We in the western states are currently engaged in a protracted bout of navel-gazing in each individual nation when we should be lifting our eyes up to the rest of the world. Here in Britain and Scotland we’ve had our eyes locked on Brexit and Scottish independence. It’s not that these issues aren’t important, or that the majority of the public have cut themselves off from other issues – but these are the matters which dominate. They block out global issues which are far more important.
If we are indeed living through some great crime committed by China against its Uighur minority, yet all we do is think of our own petty issues, or worse post some meaningless platitude on social media that we stand with victims of oppression, then shame on us for the rest of time. If we deny the evidence of our own eyes, or concoct some false equivalency or engage in partisan whataboutery, then God help us.

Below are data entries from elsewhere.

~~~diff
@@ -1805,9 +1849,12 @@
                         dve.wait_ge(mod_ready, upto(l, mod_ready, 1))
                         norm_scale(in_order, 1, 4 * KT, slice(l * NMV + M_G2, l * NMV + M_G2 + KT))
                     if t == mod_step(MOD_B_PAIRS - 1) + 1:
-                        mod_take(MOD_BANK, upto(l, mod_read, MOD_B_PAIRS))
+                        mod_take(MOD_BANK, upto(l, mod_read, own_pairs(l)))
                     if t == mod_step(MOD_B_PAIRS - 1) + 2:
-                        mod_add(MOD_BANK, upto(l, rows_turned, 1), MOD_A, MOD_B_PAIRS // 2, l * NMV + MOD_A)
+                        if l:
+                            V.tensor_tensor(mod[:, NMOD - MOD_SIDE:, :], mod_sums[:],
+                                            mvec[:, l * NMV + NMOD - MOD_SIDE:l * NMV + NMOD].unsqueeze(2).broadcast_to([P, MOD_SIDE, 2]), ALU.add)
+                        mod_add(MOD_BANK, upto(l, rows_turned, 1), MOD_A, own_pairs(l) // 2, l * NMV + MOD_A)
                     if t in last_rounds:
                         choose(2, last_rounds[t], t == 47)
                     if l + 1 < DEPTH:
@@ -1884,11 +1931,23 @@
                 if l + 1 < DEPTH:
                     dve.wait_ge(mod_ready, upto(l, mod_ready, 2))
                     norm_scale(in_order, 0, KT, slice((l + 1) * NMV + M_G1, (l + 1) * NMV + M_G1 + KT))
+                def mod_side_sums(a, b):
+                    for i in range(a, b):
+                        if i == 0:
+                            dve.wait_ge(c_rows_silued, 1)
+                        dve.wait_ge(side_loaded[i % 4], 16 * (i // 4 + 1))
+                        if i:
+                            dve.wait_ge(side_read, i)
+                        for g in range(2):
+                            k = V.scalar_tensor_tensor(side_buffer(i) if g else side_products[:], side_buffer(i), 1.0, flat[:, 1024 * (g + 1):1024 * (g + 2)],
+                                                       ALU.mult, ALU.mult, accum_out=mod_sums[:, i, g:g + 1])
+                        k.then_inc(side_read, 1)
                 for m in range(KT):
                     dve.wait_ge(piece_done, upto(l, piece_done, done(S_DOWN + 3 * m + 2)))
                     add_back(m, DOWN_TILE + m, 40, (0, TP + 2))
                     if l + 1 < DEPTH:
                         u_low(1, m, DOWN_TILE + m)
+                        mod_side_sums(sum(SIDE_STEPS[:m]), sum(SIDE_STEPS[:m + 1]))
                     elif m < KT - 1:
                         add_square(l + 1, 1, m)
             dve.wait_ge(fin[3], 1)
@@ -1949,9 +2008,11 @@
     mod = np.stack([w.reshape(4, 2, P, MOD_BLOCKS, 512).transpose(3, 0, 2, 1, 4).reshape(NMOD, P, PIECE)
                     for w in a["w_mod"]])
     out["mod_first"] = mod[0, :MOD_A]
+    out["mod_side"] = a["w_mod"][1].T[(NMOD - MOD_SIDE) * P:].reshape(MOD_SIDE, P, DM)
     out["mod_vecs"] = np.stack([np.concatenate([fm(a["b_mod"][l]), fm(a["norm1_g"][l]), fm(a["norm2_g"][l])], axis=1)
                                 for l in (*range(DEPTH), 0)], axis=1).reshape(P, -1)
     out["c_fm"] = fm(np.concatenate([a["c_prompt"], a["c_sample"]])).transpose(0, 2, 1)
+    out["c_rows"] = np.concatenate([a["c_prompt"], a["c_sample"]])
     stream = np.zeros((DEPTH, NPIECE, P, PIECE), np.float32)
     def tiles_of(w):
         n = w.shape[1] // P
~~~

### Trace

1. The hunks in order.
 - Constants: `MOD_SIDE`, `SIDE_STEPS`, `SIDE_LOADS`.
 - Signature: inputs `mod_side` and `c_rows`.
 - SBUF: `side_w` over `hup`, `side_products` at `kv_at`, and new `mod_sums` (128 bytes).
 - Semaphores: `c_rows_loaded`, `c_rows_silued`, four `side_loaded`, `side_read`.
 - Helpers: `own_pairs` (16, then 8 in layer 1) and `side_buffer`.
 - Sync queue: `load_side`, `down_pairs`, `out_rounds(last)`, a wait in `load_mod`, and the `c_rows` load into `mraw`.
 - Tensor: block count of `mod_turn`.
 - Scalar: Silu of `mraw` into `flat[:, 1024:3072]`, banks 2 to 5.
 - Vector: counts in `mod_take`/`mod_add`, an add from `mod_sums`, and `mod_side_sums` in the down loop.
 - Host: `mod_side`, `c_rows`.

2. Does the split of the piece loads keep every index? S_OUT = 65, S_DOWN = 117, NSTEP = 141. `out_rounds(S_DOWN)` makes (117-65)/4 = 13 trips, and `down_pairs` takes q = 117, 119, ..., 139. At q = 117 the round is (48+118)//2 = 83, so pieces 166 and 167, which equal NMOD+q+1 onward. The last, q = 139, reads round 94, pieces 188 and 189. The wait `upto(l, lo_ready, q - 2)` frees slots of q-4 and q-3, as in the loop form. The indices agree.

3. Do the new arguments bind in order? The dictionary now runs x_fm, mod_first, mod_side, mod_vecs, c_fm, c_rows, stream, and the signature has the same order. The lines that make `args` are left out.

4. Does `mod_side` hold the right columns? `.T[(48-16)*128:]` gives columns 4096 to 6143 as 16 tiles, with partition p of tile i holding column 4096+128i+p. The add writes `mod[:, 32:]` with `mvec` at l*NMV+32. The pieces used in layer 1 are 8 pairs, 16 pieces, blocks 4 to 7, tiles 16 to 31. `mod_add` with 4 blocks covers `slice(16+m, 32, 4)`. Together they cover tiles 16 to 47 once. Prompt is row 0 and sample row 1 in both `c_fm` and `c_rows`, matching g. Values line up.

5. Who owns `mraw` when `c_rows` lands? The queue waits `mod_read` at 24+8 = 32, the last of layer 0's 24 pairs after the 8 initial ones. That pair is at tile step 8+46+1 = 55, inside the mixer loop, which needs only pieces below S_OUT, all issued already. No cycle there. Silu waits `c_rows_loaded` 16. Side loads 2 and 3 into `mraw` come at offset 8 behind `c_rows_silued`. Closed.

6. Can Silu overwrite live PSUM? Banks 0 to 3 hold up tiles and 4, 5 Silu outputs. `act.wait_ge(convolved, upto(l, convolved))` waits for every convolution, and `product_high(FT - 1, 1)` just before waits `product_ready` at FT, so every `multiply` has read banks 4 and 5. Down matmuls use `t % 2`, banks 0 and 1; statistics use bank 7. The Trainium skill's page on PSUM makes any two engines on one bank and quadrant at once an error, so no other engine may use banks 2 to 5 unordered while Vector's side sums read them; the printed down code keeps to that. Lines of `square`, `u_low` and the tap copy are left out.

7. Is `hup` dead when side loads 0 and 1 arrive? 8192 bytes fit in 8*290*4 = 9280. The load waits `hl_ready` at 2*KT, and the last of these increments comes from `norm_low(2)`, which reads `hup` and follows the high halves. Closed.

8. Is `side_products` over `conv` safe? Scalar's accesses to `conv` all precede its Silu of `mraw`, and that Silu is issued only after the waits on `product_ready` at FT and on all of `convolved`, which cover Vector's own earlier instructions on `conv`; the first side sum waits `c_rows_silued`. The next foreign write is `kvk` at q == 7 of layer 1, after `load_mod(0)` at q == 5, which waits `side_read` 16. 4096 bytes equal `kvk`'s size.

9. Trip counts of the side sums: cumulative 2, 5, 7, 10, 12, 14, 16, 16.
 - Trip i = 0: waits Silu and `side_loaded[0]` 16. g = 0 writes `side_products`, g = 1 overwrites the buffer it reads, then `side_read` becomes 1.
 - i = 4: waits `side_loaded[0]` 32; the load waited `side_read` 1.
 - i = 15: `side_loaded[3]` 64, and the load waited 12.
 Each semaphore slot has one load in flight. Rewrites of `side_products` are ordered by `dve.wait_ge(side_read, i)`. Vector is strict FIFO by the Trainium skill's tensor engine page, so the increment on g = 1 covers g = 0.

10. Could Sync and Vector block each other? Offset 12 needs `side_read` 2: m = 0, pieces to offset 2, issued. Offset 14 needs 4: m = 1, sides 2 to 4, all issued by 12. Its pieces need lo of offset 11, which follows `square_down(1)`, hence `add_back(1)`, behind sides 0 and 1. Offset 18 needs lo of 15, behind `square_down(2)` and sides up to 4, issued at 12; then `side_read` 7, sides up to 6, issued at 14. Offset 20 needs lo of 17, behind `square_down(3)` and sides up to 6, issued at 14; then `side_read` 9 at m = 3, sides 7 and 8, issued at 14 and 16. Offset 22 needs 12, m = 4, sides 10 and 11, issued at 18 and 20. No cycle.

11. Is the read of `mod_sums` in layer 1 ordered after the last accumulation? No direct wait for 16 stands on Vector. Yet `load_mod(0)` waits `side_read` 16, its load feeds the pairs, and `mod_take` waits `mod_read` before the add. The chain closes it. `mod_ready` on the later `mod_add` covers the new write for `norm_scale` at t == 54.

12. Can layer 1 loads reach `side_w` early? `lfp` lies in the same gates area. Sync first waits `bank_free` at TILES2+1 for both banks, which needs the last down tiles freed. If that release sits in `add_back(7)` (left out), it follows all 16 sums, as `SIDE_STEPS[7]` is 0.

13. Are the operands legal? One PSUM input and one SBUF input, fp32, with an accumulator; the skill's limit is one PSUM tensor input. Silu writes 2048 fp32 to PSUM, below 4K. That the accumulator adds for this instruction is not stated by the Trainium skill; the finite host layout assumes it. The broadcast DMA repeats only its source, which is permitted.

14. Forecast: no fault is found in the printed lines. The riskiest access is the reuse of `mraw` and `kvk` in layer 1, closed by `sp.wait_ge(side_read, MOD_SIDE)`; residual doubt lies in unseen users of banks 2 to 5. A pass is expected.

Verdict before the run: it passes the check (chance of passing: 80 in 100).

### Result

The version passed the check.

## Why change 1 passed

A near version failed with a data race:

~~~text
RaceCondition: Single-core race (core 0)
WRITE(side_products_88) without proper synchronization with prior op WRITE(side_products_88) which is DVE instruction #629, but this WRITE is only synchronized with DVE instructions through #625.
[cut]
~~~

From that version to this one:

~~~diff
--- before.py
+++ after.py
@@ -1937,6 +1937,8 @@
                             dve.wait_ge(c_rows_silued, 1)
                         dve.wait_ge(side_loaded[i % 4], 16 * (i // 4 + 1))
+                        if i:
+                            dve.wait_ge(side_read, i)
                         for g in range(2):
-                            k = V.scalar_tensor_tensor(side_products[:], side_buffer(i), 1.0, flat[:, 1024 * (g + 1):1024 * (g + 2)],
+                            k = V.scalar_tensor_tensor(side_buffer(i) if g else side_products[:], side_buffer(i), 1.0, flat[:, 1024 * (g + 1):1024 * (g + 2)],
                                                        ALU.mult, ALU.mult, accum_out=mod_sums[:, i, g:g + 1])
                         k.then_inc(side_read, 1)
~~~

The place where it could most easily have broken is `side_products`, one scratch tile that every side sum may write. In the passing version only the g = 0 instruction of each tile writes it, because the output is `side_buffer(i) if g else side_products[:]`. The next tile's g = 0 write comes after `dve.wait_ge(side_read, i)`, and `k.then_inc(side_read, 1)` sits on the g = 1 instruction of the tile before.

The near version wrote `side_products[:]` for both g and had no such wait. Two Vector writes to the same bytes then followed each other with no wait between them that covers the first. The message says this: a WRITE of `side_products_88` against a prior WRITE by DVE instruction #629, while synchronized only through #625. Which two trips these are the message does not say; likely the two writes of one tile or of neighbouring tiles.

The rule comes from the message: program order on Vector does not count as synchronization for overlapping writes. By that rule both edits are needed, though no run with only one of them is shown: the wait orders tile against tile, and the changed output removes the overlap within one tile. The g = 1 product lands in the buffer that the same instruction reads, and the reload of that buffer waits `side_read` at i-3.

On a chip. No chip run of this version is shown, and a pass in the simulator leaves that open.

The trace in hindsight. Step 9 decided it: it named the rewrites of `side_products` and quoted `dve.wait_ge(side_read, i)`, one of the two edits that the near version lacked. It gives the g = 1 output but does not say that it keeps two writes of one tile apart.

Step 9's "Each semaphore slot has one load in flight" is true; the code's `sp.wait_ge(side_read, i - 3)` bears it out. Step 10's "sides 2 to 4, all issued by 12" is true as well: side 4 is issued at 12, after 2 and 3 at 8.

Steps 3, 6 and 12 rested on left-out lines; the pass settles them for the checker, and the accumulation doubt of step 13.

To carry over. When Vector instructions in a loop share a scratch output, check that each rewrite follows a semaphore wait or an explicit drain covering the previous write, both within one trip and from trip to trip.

A good way to gauge the interests of a nation today is to look at the websites of national newspapers and broadcasters. There’ll be a box somewhere telling you about the most popular stories. Every day it’s the stuff of petty domestic politics. A row between Nicola Sturgeon and Boris Johnson deemed more important than events which will mark history forever.
A century from now Brexit and Scottish independence will mean little. A millennium from now the human race will still be thinking about the Holocaust. Will they also be thinking of China and the Uighurs?
Of course, there’s a first step that can be taken. China has brought this suspicion on itself. If Beijing rails about being tarnished with echoes of Nazi Germany it has no-one to blame but itself.
One initial way to establish the truth is to send a delegation from the Red Cross to the Chinese camps, and open the gates of these gulags to reporters from across the world.
I, for one, would like to take the opportunity this column affords me to ask both the Chinese ambassador to the UK Liu Xiaoming and Chinese President Xi Jinping to allow journalists like me into the camps.
Let reporters, and medics, and observers from overseas inside so we can see what is happening, and tell the world the truth. Until then, China will simply look like a tyrant nation carrying out its great crimes in secret.